Return every line below exactly.

[Start of Attachment]

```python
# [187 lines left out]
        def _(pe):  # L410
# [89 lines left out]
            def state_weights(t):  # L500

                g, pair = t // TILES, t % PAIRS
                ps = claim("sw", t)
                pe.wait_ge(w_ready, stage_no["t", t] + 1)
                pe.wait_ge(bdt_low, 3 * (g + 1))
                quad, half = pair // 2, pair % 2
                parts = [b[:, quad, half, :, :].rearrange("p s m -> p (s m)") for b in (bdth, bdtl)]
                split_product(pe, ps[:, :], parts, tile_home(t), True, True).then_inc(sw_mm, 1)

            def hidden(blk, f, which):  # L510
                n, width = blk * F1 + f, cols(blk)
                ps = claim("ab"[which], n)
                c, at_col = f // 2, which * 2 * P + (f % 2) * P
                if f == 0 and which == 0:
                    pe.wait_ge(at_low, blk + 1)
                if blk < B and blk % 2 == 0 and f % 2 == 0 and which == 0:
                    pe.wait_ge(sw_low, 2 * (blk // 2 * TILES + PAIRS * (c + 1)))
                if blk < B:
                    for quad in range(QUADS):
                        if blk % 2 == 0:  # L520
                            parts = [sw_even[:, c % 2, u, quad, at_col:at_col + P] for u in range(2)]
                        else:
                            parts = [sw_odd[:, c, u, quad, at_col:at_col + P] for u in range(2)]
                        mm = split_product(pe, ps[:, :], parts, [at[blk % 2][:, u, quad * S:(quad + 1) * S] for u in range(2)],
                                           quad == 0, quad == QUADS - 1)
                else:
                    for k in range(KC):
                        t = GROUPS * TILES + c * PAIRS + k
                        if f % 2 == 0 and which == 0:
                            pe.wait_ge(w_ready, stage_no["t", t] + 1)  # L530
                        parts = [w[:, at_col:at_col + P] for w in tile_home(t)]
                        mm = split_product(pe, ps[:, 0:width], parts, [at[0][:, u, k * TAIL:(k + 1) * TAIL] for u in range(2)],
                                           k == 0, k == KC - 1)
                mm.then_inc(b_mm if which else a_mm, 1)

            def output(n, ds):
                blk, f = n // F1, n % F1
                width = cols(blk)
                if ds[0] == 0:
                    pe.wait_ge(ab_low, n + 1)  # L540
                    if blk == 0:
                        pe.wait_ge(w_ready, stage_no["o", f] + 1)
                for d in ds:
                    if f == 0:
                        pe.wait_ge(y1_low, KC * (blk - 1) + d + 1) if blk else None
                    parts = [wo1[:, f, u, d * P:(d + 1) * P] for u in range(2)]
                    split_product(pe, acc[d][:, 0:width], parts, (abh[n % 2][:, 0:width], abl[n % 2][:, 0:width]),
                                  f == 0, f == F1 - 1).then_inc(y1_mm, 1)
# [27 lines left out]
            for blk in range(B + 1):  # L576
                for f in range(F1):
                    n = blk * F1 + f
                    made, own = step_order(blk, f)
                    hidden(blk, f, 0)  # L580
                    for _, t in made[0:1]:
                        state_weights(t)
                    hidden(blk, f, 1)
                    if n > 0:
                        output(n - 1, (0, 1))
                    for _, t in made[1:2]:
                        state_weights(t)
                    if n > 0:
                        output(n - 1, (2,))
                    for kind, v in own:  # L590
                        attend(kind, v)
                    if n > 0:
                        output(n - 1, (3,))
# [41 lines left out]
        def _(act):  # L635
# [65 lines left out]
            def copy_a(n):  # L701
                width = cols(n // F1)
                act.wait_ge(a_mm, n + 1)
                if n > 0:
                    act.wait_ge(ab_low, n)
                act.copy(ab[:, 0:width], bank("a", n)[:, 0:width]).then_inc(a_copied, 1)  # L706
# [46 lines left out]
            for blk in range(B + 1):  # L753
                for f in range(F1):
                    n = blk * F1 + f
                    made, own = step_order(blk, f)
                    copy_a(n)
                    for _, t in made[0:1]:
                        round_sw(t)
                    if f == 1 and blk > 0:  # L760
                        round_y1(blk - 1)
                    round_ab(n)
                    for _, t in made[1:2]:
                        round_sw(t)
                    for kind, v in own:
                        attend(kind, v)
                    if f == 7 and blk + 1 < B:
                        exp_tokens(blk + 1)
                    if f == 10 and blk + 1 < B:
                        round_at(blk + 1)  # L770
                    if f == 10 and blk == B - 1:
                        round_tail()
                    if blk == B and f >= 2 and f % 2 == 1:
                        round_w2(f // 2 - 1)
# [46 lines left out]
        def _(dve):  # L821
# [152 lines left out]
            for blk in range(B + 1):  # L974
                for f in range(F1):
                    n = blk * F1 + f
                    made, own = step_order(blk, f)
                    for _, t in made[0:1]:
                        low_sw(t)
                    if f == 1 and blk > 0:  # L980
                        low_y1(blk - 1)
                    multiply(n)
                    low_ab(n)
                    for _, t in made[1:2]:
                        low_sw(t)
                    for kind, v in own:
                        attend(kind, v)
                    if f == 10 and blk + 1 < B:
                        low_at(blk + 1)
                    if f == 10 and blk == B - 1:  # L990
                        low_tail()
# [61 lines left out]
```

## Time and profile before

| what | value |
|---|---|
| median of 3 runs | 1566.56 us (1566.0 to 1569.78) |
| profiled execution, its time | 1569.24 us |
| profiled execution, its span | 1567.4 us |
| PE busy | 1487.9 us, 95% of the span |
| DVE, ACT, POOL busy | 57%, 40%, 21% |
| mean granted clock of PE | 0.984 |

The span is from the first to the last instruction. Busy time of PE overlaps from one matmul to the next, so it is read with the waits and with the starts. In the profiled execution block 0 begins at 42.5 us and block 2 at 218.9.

[End of Attachment]

#### [Answer area]
```python
# [187 lines left out]
        def _(pe):  # L410
# [89 lines left out]
            def state_weights(t):  # L500

                g, pair = t // TILES, t % PAIRS
                ps = claim("sw", t)
                pe.wait_ge(w_ready, stage_no["t", t] + 1)
                pe.wait_ge(bdt_low, 3 * (g + 1))
                quad, half = pair // 2, pair % 2
                parts = [b[:, quad, half, :, :].rearrange("p s m -> p (s m)") for b in (bdth, bdtl)]
                split_product(pe, ps[:, :], parts, tile_home(t), True, True).then_inc(sw_mm, 1)

            def hidden(blk, f, which):  # L510
                n, width = blk * F1 + f, cols(blk)
                ps = claim("ab"[which], n)
                c, at_col = f // 2, which * 2 * P + (f % 2) * P
                if f == 0 and which == 0:
                    pe.wait_ge(at_low, blk + 1)
                if blk < B and blk % 2 == 0 and f % 2 == 0 and which == 0:
                    pe.wait_ge(sw_low, 2 * (blk // 2 * TILES + PAIRS * (c + 1)))
                if blk < B:
                    for quad in range(QUADS):
                        if blk % 2 == 0:  # L520
                            parts = [sw_even[:, c % 2, u, quad, at_col:at_col + P] for u in range(2)]
                        else:
                            parts = [sw_odd[:, c, u, quad, at_col:at_col + P] for u in range(2)]
                        mm = split_product(pe, ps[:, :], parts, [at[blk % 2][:, u, quad * S:(quad + 1) * S] for u in range(2)],
                                           quad == 0, quad == QUADS - 1)
                else:
                    for k in range(KC):
                        t = GROUPS * TILES + c * PAIRS + k
                        if f % 2 == 0 and which == 0:
                            pe.wait_ge(w_ready, stage_no["t", t] + 1)  # L530
                        parts = [w[:, at_col:at_col + P] for w in tile_home(t)]
                        mm = split_product(pe, ps[:, 0:width], parts, [at[0][:, u, k * TAIL:(k + 1) * TAIL] for u in range(2)],
                                           k == 0, k == KC - 1)
                mm.then_inc(b_mm if which else a_mm, 1)

            def output(n, ds):
                blk, f = n // F1, n % F1
                width = cols(blk)
                if ds[0] == 0:
                    pe.wait_ge(ab_low, n + 1)  # L540
                    if blk == 0:
                        pe.wait_ge(w_ready, stage_no["o", f] + 1)
                for d in ds:
                    if f == 0:
                        pe.wait_ge(y1_low, KC * (blk - 1) + d + 1) if blk else None
                    parts = [wo1[:, f, u, d * P:(d + 1) * P] for u in range(2)]
                    split_product(pe, acc[d][:, 0:width], parts, (abh[n % 2][:, 0:width], abl[n % 2][:, 0:width]),
                                  f == 0, f == F1 - 1).then_inc(y1_mm, 1)
# [27 lines left out]
            for blk in range(B + 1):  # L576
                for f in range(F1):
                    n = blk * F1 + f
                    made, own = step_order(blk, f)
                    hidden(blk, f, 0)  # L580
                    for _, t in made[0:1]:
                        state_weights(t)
                    hidden(blk, f, 1)
                    if n > 0:
                        output(n - 1, (0, 1))
                    for _, t in made[1:2]:
                        state_weights(t)
                    if n > 0:
                        output(n - 1, (2,))
                    for kind, v in own:  # L590
                        attend(kind, v)
                    if n > 0:
                        output(n - 1, (3,))
# [41 lines left out]
        def _(act):  # L635
# [65 lines left out]
            def copy_a(n):  # L701
                width = cols(n // F1)
                act.wait_ge(a_mm, n + 1)
                if n > 0:
                    act.wait_ge(ab_low, n)
                act.copy(ab[:, 0:width], bank("a", n)[:, 0:width]).then_inc(a_copied, 1)  # L706
# [46 lines left out]
            for blk in range(B + 1):  # L753
                for f in range(F1):
                    n = blk * F1 + f
                    made, own = step_order(blk, f)
                    copy_a(n)
                    for _, t in made[0:1]:
                        round_sw(t)
                    if f == 1 and blk > 0:  # L760
                        round_y1(blk - 1)
                    round_ab(n)
                    for _, t in made[1:2]:
                        round_sw(t)
                    for kind, v in own:
                        attend(kind, v)
                    if f == 7 and blk + 1 < B:
                        exp_tokens(blk + 1)
                    if f == 10 and blk + 1 < B:
                        round_at(blk + 1)  # L770
                    if f == 10 and blk == B - 1:
                        round_tail()
                    if blk == B and f >= 2 and f % 2 == 1:
                        round_w2(f // 2 - 1)
# [46 lines left out]
        def _(dve):  # L821
# [152 lines left out]
            for blk in range(B + 1):  # L974
                for f in range(F1):
                    n = blk * F1 + f
                    made, own = step_order(blk, f)
                    for _, t in made[0:1]:
                        low_sw(t)
                    if f == 1 and blk > 0:  # L980
                        low_y1(blk - 1)
                    multiply(n)
                    low_ab(n)
                    for _, t in made[1:2]:
                        low_sw(t)
                    for kind, v in own:
                        attend(kind, v)
                    if f == 10 and blk + 1 < B:
                        low_at(blk + 1)
                    if f == 10 and blk == B - 1:  # L990
                        low_tail()
# [61 lines left out]
```

## Time and profile before

| what | value |
|---|---|
| median of 3 runs | 1566.56 us (1566.0 to 1569.78) |
| profiled execution, its time | 1569.24 us |
| profiled execution, its span | 1567.4 us |
| PE busy | 1487.9 us, 95% of the span |
| DVE, ACT, POOL busy | 57%, 40%, 21% |
| mean granted clock of PE | 0.984 |

The span is from the first to the last instruction. Busy time of PE overlaps from one matmul to the next, so it is read with the waits and with the starts. In the profiled execution block 0 begins at 42.5 us and block 2 at 218.9.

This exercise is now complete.